Час, когда почтальон принес это письмо в дом Полякова, решил всю дальнейшую судьбу Оли. Она все поняла, все оценила и решила, не колеблясь ни одной минуты. Свой ответ она не стала посылать по почте, а, наняв извозчика, сама поехала на Каретно-Садовую, где жили тогда Кончаловские. В дом Ольга Васильевна не вошла, а вызвала дворника и попросила передать письмо Петру Петровичу-младшему. Дворник, зная, что ха этими жильцами установлен полицейский надзор, усмотрел в этом посещении нечто подозрительное и, отказавшись передать письмо, вызвал молодого человека к воротам.
Накинув пальто, без шапки, Петя выскочил на улицу и в изумлении оказался перед своей избранницей. Она стояла прямая, строгая. Из-под бархатной шляпки серьезно и твердо на него глядели блестящие глаза. Молча вынув из беличьей муфты конверт, она подала его Кончаловскому. Потом вдруг весело и таинственно улыбнулась и побежала к извозчику, что ждал ее поодаль. Озадаченный, глядел Петр Петрович вслед удаляющимся саням, потом повертел в руках конверт, боясь распечатать его, и вошел в дом.
В условленный день и час они встретились в Кремле. Когда Оля подходила к Царь-колоколу, возле скамьи уже стоял Петр Петрович. Она издали помахала ему муфтой, он побежал к ней навстречу, большой, счастливый. Зимний Кремль сверкал под январским солнцем, легкий морозец держал нетронутым выпавший с ночи снег. Петр Петрович смахнул его шапкой со скамьи. Они сели. И тут имел место «сговор», свидетелем которому был один только Царь-колокол.
Странную клятву дали друг другу двое молодых людей: никогда не превращать будущую жизнь в «обыкновенную супружескую», никогда не жаловаться и не сетовать, что бы ни случилось, никогда ни в чем не упрекать друг друга — ничто не должно мешать творческой жизни, никакие житейские условности.
Любовь истинная, глубокая, самоотверженная не должна превращаться в привычку, а товарищеская поддержка, верность и понимание друг друга должны пройти сквозь всю жизнь.
Они поклялись никогда не разлучаться с детьми, которые у них непременно будут, и куда бы их ни закинула трудовая жизнь, брать с собой своих детей, деля с ними все то, что сами будут узнавать и получать от жизни.

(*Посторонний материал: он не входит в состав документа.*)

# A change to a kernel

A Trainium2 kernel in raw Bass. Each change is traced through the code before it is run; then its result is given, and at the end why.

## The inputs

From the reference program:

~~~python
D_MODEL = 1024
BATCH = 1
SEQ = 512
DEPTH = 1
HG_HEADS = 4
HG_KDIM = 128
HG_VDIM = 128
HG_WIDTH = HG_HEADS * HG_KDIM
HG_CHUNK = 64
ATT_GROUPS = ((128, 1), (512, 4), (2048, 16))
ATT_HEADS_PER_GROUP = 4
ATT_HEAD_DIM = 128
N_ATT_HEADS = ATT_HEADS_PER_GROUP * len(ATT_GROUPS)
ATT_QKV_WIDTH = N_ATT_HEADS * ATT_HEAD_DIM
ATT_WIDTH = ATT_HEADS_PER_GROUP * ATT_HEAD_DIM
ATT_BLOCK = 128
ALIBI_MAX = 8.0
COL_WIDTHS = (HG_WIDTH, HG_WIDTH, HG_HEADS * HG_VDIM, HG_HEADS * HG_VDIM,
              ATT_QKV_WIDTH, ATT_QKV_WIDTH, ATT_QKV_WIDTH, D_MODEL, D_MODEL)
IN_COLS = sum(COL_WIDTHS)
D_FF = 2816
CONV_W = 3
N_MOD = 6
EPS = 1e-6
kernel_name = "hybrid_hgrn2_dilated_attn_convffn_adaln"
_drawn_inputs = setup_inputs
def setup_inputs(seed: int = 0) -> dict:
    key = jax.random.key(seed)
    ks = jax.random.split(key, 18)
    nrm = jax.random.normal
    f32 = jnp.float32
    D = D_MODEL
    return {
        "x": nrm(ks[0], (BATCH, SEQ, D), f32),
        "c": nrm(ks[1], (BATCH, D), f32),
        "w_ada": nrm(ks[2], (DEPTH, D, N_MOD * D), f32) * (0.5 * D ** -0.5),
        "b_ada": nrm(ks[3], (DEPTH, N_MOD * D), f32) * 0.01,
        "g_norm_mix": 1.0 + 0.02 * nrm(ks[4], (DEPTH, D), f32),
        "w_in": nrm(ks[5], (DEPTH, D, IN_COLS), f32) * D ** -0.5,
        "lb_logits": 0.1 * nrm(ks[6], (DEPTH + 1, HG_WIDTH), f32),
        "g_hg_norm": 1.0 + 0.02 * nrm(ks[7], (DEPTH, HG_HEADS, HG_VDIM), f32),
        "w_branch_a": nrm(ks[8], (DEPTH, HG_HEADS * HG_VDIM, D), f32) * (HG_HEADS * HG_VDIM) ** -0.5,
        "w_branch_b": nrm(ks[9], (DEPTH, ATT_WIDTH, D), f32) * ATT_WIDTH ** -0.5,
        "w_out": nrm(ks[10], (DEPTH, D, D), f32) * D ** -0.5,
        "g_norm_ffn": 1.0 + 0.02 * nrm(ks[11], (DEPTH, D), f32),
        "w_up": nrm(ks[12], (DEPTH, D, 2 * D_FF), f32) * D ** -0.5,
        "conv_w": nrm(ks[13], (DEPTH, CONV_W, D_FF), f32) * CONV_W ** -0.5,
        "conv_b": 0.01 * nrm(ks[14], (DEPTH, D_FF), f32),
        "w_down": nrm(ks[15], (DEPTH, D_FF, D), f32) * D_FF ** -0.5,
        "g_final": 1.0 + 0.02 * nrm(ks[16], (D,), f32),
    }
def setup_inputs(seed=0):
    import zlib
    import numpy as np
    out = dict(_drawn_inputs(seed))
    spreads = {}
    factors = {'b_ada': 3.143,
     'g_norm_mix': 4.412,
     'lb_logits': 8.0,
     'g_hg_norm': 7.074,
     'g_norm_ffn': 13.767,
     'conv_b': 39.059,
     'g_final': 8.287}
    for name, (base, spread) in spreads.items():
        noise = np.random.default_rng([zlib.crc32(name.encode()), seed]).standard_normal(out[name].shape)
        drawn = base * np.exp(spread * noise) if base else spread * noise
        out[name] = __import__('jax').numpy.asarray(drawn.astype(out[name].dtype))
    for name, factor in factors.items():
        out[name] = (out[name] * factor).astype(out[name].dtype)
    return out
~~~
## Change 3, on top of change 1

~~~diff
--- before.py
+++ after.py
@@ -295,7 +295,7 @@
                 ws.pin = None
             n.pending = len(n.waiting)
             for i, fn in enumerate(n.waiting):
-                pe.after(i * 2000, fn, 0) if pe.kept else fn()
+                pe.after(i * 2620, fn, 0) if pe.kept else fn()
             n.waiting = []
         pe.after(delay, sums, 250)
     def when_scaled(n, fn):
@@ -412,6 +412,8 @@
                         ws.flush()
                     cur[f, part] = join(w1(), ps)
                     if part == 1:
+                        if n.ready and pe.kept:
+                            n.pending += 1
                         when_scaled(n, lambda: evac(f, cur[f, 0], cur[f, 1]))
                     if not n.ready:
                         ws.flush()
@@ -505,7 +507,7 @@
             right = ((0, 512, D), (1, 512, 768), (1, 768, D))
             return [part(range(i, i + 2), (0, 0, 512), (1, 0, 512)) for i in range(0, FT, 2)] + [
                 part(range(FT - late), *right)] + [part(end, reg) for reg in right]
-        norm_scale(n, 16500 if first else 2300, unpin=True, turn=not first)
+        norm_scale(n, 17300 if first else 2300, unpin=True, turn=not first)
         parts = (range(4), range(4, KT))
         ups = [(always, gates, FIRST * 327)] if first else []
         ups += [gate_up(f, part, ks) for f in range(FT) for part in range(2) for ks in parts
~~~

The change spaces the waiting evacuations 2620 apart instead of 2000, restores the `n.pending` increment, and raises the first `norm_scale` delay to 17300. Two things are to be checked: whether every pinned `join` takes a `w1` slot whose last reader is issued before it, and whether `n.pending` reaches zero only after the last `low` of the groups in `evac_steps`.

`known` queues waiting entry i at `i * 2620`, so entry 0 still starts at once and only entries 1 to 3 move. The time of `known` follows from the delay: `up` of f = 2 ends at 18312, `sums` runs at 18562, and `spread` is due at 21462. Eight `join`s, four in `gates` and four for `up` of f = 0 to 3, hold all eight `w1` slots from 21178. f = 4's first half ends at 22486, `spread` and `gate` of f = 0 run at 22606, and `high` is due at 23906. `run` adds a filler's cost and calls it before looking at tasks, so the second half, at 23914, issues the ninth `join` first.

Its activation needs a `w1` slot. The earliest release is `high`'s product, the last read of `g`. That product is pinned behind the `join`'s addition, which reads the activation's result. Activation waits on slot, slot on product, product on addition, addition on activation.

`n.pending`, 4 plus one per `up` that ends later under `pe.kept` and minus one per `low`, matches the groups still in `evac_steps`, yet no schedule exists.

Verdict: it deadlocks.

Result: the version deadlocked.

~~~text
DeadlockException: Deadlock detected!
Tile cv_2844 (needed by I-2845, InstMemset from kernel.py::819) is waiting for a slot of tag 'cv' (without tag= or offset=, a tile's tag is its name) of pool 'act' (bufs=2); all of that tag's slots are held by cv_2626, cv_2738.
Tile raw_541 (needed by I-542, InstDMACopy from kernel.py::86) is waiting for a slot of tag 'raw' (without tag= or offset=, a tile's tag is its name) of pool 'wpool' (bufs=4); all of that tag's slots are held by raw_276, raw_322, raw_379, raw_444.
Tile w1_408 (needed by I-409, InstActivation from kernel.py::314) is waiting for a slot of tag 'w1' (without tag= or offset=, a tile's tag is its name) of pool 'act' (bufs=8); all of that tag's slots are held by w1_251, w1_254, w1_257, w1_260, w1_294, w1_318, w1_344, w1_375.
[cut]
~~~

И все, что предлагал он, она сразу принимала, как свои собственные желания, а все то, о чем говорила она, оказывалось святым и дорогим для него. Так они построили свою будущую жизнь, и только одного вопроса не коснулись ни он, ни она — на какие средства они будут жить? Это было для обоих безразлично, как была безразлична вся внешняя обстановка будущего существования. Все строилось на внутреннем — на единстве чувств, воззрений и стремлений. И это было прочнейшим фундаментом для возведения храма их жизни.